Bink sat up, another realization coming. "Trent's talent is genuine. We were transformed. We really were."

"It is genuine. We really were," she agreed somberly. "I admit I doubted-but now I believe."

"He must have changed us back while we were unconscious."

"Yes. He was only making a demonstration."

"It was an effective one."

"It was." She shuddered. "Bink-I-I don't know whether I can take that again. It wasn't just the change. It was-"

"I know. You made a hell of an ugly basilisk."

"I would make a hell of an ugly anything. But the sheer malignancy, stupidity, and awfulness-those things are foul! To spend the rest of my life like that--"





"I can't blame you," Bink said. But still something nagged at his mind. The experience had been so momentous that he knew it would take a long time for his mind to sift through all its aspects.

"I didn't think anyone could make me go against my conscience. But this--this--" She put her face into her hands.

Bink nodded silently. After a moment he shifted the subject. "Did you notice--those creatures were male and female."

"Of course," she said, gaining control of herself now that she had something to orient on. "We are male and female. The Magician can change our forms but not our sexes."

"But the basilisks should be neuter. Hatched of eggs laid by roosters--there are no parent basilisks, only roosters."
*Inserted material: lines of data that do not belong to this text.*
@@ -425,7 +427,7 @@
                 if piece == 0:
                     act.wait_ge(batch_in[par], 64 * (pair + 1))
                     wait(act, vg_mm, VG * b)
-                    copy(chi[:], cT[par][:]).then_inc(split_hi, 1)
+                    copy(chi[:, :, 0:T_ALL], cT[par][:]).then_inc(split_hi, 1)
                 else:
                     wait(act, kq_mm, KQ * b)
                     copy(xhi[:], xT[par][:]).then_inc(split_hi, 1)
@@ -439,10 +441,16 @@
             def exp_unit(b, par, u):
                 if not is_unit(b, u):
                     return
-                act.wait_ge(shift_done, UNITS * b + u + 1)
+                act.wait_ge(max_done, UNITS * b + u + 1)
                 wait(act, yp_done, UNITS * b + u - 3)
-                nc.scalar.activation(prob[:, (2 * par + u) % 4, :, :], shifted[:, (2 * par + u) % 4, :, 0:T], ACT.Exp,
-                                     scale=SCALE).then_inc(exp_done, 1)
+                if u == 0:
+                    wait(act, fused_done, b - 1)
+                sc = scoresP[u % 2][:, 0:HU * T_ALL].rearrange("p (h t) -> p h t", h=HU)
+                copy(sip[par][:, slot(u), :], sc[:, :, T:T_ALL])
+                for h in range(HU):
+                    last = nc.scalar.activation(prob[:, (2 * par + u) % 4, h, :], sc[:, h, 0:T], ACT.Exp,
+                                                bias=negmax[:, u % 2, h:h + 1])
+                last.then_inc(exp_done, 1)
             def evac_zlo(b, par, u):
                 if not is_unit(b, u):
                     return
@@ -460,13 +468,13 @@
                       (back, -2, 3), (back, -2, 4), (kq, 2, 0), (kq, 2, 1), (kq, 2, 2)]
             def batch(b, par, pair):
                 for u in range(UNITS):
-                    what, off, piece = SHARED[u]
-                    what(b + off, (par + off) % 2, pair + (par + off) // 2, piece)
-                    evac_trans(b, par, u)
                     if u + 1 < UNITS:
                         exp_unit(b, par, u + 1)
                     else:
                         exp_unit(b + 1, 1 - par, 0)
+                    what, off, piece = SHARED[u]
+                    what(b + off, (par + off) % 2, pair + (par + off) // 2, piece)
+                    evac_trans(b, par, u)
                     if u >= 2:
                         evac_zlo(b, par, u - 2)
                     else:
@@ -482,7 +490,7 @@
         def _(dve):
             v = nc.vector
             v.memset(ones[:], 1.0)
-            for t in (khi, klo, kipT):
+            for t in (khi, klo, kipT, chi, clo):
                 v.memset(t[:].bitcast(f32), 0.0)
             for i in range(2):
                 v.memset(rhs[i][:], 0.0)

She nodded thoughtfully, catching hold of the problem. "You're right. If there are males and females, they should mate and reproduce their own kind. Which means, by definition, they aren't basilisks. A paradox."
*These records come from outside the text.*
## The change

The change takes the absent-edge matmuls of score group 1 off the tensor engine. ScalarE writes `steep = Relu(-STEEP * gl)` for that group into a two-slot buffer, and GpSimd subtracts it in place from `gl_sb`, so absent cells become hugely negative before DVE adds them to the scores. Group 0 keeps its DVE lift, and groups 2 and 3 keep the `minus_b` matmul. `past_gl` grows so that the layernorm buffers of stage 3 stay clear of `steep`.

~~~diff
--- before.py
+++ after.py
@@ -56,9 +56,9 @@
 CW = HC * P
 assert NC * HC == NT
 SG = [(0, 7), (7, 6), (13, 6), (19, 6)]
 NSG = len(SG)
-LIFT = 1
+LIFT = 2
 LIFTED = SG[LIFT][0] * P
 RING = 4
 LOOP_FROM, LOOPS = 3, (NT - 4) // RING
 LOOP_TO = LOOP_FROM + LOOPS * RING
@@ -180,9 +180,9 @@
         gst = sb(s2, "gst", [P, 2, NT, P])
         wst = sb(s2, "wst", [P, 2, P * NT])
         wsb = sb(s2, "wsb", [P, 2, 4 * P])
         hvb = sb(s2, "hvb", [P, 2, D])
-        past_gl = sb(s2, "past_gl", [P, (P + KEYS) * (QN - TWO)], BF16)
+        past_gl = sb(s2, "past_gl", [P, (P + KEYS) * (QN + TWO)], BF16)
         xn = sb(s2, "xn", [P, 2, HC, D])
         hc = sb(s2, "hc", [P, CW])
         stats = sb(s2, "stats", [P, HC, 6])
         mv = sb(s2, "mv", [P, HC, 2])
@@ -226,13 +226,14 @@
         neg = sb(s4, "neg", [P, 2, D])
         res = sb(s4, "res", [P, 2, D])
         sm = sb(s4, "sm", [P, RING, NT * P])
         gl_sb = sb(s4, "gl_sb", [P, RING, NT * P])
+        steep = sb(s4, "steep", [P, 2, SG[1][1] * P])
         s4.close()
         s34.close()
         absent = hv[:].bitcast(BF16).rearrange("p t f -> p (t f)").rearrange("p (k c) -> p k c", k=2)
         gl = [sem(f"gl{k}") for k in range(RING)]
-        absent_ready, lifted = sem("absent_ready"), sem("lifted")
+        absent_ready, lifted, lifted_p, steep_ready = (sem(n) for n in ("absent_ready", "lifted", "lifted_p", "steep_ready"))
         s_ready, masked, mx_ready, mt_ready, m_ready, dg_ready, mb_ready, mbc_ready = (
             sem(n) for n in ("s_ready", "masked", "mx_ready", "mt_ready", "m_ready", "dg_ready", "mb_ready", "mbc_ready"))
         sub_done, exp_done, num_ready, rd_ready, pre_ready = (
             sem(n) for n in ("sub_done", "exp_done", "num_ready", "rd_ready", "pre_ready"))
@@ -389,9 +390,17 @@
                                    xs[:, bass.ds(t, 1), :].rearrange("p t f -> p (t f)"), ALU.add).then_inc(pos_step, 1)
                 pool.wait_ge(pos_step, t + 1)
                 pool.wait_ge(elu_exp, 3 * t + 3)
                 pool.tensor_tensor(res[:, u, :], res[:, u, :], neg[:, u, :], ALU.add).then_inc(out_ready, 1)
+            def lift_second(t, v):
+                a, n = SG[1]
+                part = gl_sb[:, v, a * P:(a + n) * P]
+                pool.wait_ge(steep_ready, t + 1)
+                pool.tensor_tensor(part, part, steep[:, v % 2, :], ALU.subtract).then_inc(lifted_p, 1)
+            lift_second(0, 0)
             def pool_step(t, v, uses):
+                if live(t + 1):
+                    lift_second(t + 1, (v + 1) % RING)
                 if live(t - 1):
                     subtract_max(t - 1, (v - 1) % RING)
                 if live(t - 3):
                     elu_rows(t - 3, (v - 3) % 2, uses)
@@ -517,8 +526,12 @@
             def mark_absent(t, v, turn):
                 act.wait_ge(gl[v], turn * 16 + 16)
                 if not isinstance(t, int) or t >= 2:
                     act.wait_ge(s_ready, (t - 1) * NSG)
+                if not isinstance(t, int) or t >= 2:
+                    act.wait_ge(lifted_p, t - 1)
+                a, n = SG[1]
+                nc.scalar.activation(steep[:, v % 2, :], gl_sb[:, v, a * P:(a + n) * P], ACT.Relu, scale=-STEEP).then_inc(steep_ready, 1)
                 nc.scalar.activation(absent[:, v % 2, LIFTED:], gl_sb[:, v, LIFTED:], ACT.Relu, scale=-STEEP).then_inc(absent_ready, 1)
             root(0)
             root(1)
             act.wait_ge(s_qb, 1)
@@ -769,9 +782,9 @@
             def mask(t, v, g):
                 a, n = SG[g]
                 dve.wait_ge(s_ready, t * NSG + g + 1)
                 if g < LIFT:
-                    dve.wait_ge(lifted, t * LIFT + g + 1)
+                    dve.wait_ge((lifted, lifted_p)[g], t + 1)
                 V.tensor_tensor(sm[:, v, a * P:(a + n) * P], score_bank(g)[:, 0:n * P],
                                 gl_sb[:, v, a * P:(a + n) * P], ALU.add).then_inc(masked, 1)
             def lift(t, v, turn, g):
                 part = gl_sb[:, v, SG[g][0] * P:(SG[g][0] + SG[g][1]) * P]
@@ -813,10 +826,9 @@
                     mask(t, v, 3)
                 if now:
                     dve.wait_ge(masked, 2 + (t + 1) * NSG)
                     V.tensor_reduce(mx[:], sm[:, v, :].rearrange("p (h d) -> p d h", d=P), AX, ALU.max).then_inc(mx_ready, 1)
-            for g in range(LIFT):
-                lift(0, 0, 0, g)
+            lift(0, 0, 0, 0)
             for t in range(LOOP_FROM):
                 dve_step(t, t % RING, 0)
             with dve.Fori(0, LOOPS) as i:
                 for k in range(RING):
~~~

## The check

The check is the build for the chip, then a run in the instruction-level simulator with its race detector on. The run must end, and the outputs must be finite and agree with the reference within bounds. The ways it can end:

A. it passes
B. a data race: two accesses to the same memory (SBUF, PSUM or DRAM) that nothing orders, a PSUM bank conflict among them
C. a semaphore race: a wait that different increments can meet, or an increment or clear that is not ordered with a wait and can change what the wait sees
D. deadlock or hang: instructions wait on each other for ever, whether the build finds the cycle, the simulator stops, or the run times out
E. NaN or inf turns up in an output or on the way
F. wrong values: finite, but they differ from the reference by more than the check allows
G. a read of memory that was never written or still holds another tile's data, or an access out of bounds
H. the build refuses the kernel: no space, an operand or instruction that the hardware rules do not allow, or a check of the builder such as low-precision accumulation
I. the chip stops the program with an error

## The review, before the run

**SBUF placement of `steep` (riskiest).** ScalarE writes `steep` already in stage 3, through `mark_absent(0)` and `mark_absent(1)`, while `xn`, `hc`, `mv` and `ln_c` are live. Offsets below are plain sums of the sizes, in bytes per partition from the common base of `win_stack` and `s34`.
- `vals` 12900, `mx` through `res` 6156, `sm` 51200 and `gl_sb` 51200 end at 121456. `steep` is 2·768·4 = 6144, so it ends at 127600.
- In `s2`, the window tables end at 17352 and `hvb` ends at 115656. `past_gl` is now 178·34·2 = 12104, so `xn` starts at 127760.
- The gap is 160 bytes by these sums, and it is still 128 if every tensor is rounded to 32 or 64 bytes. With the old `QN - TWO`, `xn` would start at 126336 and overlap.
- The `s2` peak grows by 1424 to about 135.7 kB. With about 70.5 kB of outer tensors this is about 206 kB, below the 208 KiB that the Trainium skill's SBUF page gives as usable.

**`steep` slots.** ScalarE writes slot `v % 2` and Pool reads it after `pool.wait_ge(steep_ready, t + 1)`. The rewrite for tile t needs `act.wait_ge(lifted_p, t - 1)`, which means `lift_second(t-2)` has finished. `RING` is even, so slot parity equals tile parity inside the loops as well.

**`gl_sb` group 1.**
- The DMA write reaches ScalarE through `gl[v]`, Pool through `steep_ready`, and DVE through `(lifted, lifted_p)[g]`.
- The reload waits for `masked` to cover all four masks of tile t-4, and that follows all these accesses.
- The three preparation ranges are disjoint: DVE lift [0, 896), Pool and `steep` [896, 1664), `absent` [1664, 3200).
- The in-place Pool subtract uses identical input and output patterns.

"There must be something wrong with the definition,'' Bink said. "Either there's a lot of superstition about the origins of monsters, or we were not genuine basilisks."

"We were genuine," she said, grimacing with renewed horror. "I'm sure now. For the first time in my life, I'm glad for my human form." Which was quite an admission, for her.

"That means Trent's magic is all-the-way real," Bink said. He doesn't just change the form, he really converts things into other things, if you see what I mean." Then the thing that had nagged at his mind before came clear. "But if magic fades outside Xanth, beyond the narrow magic band beyond the Shield, all we would have to do--"

"Would be to go into Mundania!" she exclaimed, catching on. "In time, we would revert to our proper forms. So it would not be permanent."

"So his transformation ability is a bluff, even though it is real," he said. "He would have to keep us caged right there, or we'd escape and get out of his power. He has to get all the way into Xanth or he really has very little power. No more power than he already has as General of his army-the power to kill."

"All he can get now is the tantalizing taste of real power," she said. "I'll bet he wants to get into Xanth!"

"But meanwhile, we're still in his power."

She set out the bricks, catching the limited sunlight. "What are you going to do?" she asked.

"If he lets me go, I'll travel on into Mundania. That's where I was headed before I was ambushed. One thing Trent has shown me--it is possible to survive out there. But I'll make sure to note my route carefully; it seems Xanth is hard to find from the other direction."

"I meant about the Shieldstone."

"Nothing."

"You won't tell him?"

"No, of course not," he said. "Now we know his magic can't really hurt us worse than his soldiers can, some of the terror is gone. Not that it matters. I don't blame you for telling him."

She looked at him. Her face was still ugly, but there was something special in it now. "You know, you're quite a man, Bink."

"No, I'm nothing much. I have no magic."

"You have magic. You just don't know what it is."

"Same thing."

"I followed you out here, you know."

Her meaning was coming clear. She had heard about him in Xanth, the traveler with no spell. She had known that would be no liability in Mundania. What better match-the man with no magic, the woman with no beauty. Similar liabilities. Perhaps he could get used to her appearance in time; her other qualities were certainly commendable. Except for one thing.